Google Inc. (GOOG) recently announced that it has acquired a Canadian start-up company BufferBox, which provides lockers to receive e-commerce shipments. The terms of the deal were not disclosed.
Waterloo, Ontario-based BufferBox provides all online users with temporary lockers from where they can retrieve packages ordered online. The company offers an automated, self-serve parcel pick-up station as a locker, which is a more convenient shipping alternative to home delivery. The company has its storage lockers in and around Toronto.
To avail the locker service, users will have to sign up to receive a BufferBox shipping address, which is then provided to online merchants. On the arrival of the package to one of BufferBox's self-serve kiosks, the user receives an email that has a single-use PIN. At the time of collecting the package, the user needs to provide the PIN to access the locker.
Google is a market leader in online advertising and it has been exploring various ways to increase its revenue and fight competition. The company has stepped up its efforts in the e-commerce space. In June, the company announced that retailers will now have to pay for space on Google Shopping service in a bid to strengthen its position against major online retailer Amazon.com Inc. (AMZN).
The BufferBox deal shows that e-commerce is becoming an important part of Google's strategy.
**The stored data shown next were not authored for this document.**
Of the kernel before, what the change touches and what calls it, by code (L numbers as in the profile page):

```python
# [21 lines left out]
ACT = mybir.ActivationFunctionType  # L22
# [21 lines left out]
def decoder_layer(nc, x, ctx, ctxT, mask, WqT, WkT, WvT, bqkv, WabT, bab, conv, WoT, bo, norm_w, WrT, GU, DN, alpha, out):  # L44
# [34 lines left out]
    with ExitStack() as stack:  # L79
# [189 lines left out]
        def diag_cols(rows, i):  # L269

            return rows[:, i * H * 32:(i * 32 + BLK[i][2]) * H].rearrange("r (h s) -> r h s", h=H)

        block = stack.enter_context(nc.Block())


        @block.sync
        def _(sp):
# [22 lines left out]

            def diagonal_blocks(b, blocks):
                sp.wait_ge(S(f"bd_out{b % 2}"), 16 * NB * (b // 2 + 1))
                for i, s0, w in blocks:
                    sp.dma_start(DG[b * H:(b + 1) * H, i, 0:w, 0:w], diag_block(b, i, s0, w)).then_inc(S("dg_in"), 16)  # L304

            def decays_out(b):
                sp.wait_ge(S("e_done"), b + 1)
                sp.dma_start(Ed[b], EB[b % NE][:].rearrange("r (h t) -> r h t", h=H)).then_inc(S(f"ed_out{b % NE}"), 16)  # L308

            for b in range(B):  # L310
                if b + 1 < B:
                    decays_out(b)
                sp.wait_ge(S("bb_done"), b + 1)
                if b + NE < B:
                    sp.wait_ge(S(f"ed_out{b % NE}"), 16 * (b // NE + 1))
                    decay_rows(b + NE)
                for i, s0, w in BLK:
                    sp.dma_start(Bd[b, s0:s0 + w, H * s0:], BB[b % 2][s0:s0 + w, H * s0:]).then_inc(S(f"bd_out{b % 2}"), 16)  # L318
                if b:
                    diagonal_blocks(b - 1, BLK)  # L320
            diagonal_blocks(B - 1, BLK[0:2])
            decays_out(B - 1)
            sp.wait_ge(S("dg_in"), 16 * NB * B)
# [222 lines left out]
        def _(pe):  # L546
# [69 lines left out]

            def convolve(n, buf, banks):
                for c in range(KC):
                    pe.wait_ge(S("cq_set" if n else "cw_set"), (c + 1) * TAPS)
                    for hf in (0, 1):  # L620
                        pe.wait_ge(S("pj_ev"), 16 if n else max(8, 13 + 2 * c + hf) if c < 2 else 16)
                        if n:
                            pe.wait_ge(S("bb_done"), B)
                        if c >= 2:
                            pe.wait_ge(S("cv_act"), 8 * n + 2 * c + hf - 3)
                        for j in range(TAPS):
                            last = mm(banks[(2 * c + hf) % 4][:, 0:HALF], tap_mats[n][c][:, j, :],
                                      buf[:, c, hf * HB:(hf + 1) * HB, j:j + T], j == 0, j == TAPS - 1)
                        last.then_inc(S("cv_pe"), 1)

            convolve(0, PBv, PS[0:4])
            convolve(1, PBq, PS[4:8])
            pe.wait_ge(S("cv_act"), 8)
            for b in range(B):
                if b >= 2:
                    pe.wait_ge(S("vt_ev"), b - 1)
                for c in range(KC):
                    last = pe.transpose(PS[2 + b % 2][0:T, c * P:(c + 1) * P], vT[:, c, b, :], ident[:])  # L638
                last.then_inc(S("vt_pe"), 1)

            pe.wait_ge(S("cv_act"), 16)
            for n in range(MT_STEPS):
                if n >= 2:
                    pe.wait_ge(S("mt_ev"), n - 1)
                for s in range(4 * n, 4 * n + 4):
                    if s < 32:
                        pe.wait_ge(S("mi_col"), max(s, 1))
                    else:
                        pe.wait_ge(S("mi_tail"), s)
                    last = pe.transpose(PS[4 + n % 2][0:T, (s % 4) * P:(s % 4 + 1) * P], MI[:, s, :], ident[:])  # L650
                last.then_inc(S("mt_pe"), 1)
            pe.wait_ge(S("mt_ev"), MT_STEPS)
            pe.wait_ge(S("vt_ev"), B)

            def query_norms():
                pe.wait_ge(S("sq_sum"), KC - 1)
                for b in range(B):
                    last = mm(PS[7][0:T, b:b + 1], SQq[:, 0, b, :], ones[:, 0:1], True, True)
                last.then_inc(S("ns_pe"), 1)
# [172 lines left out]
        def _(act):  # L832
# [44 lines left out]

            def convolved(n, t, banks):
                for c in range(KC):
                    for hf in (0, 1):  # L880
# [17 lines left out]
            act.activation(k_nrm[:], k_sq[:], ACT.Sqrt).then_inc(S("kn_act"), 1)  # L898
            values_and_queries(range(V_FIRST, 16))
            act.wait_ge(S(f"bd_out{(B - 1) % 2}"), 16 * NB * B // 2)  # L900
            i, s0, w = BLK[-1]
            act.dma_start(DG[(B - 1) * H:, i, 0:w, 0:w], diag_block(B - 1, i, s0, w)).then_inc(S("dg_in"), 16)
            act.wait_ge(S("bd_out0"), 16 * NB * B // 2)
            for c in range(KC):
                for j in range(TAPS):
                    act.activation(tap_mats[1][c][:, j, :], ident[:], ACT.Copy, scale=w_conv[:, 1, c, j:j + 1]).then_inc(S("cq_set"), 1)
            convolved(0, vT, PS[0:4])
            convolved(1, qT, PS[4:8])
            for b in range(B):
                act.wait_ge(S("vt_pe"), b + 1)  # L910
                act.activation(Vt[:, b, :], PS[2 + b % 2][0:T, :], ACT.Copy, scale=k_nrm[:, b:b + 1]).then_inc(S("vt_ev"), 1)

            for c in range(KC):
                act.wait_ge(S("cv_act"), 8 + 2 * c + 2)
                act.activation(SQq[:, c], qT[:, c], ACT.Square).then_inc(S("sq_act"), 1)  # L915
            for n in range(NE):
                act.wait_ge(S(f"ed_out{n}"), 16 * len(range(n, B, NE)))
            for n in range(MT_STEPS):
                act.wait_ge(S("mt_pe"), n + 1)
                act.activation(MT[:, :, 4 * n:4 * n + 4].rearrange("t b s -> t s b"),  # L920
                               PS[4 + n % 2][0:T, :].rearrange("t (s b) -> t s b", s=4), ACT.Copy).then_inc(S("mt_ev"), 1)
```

The acquisition will enable Google to better compete with the likes of Amazon by giving its customers a better shopping experience. The service will save time for customers and also prevent theft or mismanagement of goods.
Amazon already offers a similar locker facility for deliveries in certain urban areas, including San Francisco. The company has storage units for its Locker service at grocery and convenience stores like 7-Eleven. Recently, it also signed deals with Radio Shack and Staples to install its lockers at their stores. Though Google is the leading search engine provider, it still lags online retail giants Amazon and eBay Inc. (EBAY) in terms of shopping-related searches.
The Internet search engine provider is on an acquisition spree. The company continues to pick up smaller companies with specialized technology to boost its different offerings. Just last week, the company acquired an online marketing startup company Incentive Targeting Inc. to enable consumers to buy premium goods and services at lower prices. In September, Google acquired start-up VirusTotal to beef up protection for its Internet services and Nik Software, a 17 year old company, which specializes in advanced photo editing
Google has done well in the third quarter, with its gross revenue touching a record $14.10 billion. Revenues, from both Google-owned and partner sites, continued to grow in double digits on a year-over-year basis. Historically, Google has always fared better than Yahoo Inc (YHOO), which has been struggling to uphold itself and Microsoft (MSFT), which is yet to gain critical mass.